PROBLEM TO SOLVE: Copy each line of the listing below where the word "edit" turns up.

GIVEN RECORDS:
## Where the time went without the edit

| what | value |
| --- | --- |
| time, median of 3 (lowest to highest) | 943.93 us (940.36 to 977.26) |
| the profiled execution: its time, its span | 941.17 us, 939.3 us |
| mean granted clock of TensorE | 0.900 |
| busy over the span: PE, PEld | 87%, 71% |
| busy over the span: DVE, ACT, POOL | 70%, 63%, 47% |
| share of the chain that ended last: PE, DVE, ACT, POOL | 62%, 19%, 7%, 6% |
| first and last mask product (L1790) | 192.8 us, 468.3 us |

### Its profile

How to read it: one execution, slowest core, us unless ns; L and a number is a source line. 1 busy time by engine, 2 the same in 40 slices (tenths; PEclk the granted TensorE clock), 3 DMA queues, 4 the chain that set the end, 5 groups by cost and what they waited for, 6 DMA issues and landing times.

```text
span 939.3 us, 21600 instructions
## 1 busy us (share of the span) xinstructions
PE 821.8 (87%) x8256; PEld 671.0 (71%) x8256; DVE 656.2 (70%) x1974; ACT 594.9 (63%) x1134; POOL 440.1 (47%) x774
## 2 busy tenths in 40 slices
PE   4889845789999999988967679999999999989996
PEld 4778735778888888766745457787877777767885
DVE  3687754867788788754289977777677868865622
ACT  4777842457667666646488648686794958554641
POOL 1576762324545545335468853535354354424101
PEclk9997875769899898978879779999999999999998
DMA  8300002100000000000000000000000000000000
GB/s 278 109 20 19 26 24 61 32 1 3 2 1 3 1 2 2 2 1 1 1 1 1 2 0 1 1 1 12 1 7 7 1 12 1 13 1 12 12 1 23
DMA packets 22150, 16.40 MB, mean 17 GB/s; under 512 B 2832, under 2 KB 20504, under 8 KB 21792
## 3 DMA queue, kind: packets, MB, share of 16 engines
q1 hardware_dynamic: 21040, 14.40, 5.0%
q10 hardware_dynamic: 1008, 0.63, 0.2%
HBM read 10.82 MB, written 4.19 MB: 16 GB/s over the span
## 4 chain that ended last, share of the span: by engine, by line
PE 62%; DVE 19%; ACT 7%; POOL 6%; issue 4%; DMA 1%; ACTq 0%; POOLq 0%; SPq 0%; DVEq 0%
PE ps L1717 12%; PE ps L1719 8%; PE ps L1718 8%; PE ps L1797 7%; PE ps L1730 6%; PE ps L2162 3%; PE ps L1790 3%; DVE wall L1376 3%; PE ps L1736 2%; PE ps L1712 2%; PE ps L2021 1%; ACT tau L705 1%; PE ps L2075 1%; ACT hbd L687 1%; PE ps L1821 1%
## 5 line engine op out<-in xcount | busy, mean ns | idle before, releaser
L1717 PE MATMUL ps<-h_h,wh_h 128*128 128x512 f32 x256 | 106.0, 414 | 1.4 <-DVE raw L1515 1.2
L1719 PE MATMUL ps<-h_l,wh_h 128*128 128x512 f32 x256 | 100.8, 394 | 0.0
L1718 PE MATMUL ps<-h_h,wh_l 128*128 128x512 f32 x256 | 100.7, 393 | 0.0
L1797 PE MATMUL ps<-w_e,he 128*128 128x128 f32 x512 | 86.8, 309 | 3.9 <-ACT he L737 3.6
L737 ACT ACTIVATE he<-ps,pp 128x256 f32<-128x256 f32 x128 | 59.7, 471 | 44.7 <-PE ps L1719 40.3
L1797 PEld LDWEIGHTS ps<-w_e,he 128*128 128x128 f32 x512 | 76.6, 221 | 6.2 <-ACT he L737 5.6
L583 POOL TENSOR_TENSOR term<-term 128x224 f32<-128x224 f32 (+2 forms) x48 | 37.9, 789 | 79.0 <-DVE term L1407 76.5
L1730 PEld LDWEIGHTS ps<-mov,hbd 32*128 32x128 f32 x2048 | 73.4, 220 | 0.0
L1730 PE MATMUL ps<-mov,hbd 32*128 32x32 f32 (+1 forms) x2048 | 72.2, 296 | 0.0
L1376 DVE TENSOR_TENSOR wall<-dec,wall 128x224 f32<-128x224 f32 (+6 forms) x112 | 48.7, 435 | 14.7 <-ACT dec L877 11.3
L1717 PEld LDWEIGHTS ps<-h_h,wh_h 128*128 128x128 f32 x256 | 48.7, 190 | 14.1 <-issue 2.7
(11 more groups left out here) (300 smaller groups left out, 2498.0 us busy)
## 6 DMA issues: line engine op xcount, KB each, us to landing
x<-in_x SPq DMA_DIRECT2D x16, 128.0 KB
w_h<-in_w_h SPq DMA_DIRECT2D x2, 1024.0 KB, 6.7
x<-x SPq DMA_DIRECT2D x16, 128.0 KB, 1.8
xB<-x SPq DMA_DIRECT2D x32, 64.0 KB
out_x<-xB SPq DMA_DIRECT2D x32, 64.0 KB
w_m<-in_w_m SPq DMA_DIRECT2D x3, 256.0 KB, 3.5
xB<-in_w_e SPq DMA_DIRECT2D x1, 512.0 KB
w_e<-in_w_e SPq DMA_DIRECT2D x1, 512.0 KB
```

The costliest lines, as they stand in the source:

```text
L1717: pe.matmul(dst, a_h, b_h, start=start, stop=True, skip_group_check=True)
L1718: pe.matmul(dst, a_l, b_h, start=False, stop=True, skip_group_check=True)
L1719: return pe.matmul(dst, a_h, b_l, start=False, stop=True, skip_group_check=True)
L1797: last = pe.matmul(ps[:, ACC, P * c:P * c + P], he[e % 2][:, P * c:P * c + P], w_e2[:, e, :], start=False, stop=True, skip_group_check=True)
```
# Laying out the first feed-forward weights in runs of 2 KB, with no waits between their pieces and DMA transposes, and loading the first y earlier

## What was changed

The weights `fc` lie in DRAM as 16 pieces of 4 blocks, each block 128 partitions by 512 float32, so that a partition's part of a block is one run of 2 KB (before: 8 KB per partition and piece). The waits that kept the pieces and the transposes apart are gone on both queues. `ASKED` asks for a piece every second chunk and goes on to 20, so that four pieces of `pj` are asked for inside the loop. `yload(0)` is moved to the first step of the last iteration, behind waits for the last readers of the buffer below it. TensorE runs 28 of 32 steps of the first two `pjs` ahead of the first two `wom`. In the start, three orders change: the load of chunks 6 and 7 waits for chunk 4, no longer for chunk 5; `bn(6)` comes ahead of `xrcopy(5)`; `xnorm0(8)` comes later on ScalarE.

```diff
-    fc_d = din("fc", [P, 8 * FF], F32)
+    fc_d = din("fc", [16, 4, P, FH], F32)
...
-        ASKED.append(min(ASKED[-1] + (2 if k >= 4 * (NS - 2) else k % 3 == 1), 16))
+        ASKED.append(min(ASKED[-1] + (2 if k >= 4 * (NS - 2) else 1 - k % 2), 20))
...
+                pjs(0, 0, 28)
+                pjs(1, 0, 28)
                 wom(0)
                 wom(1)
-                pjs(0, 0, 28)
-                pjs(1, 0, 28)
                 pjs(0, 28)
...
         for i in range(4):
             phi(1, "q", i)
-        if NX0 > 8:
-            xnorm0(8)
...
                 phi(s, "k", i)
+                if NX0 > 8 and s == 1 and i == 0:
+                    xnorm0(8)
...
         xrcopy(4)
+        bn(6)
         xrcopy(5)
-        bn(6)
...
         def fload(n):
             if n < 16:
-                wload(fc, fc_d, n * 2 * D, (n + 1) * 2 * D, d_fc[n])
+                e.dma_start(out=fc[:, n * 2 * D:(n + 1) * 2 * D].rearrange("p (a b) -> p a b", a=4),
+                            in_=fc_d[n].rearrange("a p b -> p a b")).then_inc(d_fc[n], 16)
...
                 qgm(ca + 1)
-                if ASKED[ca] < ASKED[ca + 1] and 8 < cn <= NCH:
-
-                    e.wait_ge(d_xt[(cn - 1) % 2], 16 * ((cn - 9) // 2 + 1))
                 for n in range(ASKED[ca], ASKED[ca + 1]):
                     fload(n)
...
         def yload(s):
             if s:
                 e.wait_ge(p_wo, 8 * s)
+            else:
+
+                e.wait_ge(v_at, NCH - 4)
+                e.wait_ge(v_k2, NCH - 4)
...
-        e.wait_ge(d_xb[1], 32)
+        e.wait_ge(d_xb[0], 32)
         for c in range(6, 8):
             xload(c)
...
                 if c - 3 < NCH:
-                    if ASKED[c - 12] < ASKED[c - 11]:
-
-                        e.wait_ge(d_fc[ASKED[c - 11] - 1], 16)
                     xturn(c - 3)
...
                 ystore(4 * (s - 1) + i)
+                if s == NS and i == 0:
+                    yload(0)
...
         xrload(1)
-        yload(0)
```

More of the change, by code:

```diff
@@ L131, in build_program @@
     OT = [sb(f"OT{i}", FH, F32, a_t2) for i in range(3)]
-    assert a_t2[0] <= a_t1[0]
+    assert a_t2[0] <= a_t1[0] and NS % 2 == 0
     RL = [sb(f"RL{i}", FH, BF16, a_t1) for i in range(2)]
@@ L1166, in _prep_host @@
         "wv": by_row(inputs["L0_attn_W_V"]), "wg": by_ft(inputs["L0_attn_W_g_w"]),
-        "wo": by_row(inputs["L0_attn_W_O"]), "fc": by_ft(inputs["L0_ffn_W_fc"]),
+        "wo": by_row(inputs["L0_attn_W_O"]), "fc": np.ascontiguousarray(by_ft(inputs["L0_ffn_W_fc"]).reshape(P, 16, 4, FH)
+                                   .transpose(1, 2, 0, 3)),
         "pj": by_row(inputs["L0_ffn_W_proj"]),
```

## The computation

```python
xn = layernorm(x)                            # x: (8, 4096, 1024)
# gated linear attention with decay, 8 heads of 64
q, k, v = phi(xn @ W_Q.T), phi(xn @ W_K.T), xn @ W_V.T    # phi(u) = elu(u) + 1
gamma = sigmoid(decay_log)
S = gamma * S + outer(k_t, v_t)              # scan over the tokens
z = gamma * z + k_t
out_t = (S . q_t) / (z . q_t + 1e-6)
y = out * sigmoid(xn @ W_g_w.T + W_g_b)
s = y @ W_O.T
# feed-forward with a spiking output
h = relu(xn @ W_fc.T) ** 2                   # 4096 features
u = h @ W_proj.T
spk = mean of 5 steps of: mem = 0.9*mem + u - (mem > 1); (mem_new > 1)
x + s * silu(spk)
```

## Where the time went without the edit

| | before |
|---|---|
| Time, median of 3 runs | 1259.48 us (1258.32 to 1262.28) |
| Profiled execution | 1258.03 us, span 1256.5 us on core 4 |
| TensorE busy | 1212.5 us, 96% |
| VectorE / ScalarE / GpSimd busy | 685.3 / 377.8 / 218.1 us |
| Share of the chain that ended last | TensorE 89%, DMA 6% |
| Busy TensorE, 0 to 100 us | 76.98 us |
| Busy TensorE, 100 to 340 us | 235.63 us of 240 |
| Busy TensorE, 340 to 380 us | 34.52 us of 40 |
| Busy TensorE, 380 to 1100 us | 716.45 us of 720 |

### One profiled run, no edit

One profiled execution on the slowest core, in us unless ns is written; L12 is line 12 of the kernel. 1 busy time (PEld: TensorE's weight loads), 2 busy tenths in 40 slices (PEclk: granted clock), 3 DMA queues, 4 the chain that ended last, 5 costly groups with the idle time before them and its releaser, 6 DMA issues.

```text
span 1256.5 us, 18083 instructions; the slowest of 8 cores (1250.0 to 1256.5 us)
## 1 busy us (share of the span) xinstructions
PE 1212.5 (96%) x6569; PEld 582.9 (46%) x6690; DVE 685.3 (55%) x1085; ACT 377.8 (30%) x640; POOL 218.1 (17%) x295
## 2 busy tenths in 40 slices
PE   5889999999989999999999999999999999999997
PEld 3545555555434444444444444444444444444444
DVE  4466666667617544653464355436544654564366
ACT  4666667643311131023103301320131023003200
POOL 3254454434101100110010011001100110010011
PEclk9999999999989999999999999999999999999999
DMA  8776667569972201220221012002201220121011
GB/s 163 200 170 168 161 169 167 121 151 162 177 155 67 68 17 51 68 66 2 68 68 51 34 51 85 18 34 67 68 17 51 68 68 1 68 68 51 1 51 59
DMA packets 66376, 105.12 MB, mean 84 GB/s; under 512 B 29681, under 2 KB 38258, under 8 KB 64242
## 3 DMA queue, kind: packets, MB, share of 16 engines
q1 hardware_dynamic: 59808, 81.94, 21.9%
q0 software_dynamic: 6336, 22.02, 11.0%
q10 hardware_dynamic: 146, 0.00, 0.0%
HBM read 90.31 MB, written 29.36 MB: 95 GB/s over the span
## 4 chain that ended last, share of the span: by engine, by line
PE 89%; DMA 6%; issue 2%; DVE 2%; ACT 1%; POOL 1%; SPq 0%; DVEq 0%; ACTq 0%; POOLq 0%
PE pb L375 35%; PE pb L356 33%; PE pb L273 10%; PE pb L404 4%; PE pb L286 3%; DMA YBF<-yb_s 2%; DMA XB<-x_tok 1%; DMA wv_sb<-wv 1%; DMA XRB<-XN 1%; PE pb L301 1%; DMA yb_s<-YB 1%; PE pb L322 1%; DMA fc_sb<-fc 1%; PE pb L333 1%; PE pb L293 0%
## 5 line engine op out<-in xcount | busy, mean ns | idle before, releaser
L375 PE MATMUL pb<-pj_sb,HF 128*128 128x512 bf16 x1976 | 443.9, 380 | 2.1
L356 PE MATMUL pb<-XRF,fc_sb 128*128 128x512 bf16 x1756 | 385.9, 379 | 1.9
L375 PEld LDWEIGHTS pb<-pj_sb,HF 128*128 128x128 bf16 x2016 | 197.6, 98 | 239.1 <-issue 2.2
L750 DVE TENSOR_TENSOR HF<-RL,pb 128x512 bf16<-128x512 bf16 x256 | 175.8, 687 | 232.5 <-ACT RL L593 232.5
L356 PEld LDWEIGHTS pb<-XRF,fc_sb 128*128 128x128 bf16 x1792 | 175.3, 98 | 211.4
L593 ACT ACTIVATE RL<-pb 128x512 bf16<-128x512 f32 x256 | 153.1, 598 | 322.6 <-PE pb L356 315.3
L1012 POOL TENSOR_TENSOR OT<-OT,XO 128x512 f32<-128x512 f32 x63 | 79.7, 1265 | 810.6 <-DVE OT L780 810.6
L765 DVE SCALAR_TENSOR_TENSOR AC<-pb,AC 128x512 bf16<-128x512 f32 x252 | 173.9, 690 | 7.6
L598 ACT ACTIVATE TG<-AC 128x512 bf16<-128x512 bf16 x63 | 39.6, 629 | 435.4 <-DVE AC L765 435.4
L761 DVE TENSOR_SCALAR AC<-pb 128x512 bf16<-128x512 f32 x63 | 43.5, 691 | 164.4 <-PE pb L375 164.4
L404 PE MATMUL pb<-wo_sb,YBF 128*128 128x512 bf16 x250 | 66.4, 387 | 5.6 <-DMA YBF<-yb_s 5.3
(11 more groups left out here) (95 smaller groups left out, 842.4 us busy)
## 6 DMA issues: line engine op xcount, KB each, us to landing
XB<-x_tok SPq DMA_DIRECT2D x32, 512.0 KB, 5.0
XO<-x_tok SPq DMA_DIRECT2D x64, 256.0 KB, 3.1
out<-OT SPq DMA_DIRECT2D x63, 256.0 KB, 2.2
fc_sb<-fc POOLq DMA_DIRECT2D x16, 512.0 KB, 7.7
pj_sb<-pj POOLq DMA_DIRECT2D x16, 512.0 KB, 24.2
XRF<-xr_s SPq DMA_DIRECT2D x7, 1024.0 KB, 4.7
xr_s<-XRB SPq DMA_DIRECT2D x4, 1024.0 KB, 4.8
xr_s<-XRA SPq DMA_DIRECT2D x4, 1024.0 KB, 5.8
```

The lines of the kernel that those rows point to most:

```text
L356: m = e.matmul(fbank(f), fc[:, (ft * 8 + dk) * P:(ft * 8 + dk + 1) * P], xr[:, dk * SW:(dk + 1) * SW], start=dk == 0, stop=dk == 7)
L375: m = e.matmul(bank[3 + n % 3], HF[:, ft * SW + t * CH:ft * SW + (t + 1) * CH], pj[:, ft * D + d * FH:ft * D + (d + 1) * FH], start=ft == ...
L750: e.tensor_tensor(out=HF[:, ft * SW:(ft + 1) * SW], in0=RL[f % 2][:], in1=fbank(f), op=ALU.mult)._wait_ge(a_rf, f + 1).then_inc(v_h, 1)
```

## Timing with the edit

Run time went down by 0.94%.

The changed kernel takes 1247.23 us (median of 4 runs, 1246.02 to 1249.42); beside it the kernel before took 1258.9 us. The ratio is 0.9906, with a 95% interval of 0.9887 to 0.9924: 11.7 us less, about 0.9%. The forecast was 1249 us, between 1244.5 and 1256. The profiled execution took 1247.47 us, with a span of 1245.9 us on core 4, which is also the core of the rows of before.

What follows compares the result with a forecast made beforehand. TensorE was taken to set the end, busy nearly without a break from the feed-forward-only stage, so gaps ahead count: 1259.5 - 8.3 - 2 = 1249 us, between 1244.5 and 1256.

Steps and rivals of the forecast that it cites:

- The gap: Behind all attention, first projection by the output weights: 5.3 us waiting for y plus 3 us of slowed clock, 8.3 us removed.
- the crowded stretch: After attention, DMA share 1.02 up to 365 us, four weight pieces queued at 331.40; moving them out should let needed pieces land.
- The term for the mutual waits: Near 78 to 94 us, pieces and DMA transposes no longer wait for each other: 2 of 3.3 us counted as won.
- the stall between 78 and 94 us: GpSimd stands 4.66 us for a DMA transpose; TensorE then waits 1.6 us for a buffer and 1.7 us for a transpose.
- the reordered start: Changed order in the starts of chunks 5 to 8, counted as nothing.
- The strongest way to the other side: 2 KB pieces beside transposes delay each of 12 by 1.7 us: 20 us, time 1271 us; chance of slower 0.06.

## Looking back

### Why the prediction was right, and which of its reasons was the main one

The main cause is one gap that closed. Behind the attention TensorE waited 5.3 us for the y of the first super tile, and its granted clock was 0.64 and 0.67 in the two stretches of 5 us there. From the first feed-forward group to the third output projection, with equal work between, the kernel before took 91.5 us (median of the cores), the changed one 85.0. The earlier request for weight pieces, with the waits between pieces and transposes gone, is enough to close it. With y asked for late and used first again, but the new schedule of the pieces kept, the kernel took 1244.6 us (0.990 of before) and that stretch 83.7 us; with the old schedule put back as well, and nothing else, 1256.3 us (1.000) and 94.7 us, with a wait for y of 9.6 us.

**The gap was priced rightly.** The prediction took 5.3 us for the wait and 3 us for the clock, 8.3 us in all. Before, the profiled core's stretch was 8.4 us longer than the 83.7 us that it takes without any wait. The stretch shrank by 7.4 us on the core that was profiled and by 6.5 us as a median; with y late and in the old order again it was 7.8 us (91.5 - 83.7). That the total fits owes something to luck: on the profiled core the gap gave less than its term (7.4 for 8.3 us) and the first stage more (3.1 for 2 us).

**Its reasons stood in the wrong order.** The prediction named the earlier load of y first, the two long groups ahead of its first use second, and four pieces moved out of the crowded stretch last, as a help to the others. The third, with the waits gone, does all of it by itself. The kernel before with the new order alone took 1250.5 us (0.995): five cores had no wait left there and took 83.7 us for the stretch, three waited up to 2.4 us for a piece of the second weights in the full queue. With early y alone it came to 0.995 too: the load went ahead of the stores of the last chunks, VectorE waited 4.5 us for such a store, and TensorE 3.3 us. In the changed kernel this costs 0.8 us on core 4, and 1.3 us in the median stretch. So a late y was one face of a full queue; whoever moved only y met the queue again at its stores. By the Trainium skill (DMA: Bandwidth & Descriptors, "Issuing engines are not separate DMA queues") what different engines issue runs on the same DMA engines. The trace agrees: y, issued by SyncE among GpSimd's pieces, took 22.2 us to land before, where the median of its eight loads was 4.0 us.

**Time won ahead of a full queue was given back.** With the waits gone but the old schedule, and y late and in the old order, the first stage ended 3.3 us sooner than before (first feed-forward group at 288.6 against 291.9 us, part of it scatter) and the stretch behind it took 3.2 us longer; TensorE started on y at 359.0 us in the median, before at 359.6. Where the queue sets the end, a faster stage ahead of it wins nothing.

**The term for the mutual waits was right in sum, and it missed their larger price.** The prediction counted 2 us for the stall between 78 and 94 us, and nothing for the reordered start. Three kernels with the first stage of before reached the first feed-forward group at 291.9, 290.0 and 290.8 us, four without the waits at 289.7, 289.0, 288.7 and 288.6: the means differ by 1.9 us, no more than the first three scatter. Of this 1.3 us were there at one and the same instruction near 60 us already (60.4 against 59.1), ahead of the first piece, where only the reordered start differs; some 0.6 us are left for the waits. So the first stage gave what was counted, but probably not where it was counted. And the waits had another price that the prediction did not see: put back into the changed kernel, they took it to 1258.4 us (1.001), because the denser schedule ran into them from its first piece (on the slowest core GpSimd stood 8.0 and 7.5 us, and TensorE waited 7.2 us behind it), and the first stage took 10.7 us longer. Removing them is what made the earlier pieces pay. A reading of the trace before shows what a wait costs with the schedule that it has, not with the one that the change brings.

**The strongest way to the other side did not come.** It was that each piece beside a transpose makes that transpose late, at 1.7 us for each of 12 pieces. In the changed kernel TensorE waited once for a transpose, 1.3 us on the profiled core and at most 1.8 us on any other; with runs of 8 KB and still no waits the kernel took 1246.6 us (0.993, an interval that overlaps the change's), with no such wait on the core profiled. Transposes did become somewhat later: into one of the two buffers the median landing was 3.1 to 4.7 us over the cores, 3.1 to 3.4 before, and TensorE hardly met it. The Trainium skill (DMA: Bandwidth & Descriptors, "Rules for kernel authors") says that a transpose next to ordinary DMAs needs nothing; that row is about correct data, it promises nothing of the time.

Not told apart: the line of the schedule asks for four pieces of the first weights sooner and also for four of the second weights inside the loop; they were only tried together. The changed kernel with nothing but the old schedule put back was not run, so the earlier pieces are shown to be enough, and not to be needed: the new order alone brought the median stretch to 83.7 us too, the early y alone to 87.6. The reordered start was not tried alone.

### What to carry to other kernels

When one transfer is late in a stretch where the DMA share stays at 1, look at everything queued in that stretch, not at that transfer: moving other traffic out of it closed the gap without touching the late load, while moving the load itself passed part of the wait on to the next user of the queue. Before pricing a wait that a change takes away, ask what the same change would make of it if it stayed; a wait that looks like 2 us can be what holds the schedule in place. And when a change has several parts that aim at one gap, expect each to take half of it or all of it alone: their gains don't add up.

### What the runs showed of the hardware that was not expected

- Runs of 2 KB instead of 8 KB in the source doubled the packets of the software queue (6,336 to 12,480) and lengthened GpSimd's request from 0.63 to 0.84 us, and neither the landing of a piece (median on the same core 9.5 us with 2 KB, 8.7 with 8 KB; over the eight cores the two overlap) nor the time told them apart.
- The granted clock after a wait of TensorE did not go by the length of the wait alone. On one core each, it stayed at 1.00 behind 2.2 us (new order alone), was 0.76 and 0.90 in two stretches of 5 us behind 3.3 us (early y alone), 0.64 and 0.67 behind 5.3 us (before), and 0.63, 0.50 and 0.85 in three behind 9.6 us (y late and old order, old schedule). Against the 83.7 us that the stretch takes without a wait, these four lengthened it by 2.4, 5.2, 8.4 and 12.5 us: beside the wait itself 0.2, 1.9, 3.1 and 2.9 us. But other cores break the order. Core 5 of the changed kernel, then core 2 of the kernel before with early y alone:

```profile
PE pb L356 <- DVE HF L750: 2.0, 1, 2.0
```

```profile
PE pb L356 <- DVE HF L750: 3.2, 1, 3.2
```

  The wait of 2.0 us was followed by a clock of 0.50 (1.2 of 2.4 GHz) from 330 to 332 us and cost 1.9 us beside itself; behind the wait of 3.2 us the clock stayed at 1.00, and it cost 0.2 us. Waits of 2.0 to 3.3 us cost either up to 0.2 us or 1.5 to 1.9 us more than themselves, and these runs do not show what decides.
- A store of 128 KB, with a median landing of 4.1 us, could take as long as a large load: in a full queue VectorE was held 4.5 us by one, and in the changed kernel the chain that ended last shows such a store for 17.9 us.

ANSWER BOX:
## Where the time went without the edit
## Where the time went without the edit
### One profiled run, no edit
## Timing with the edit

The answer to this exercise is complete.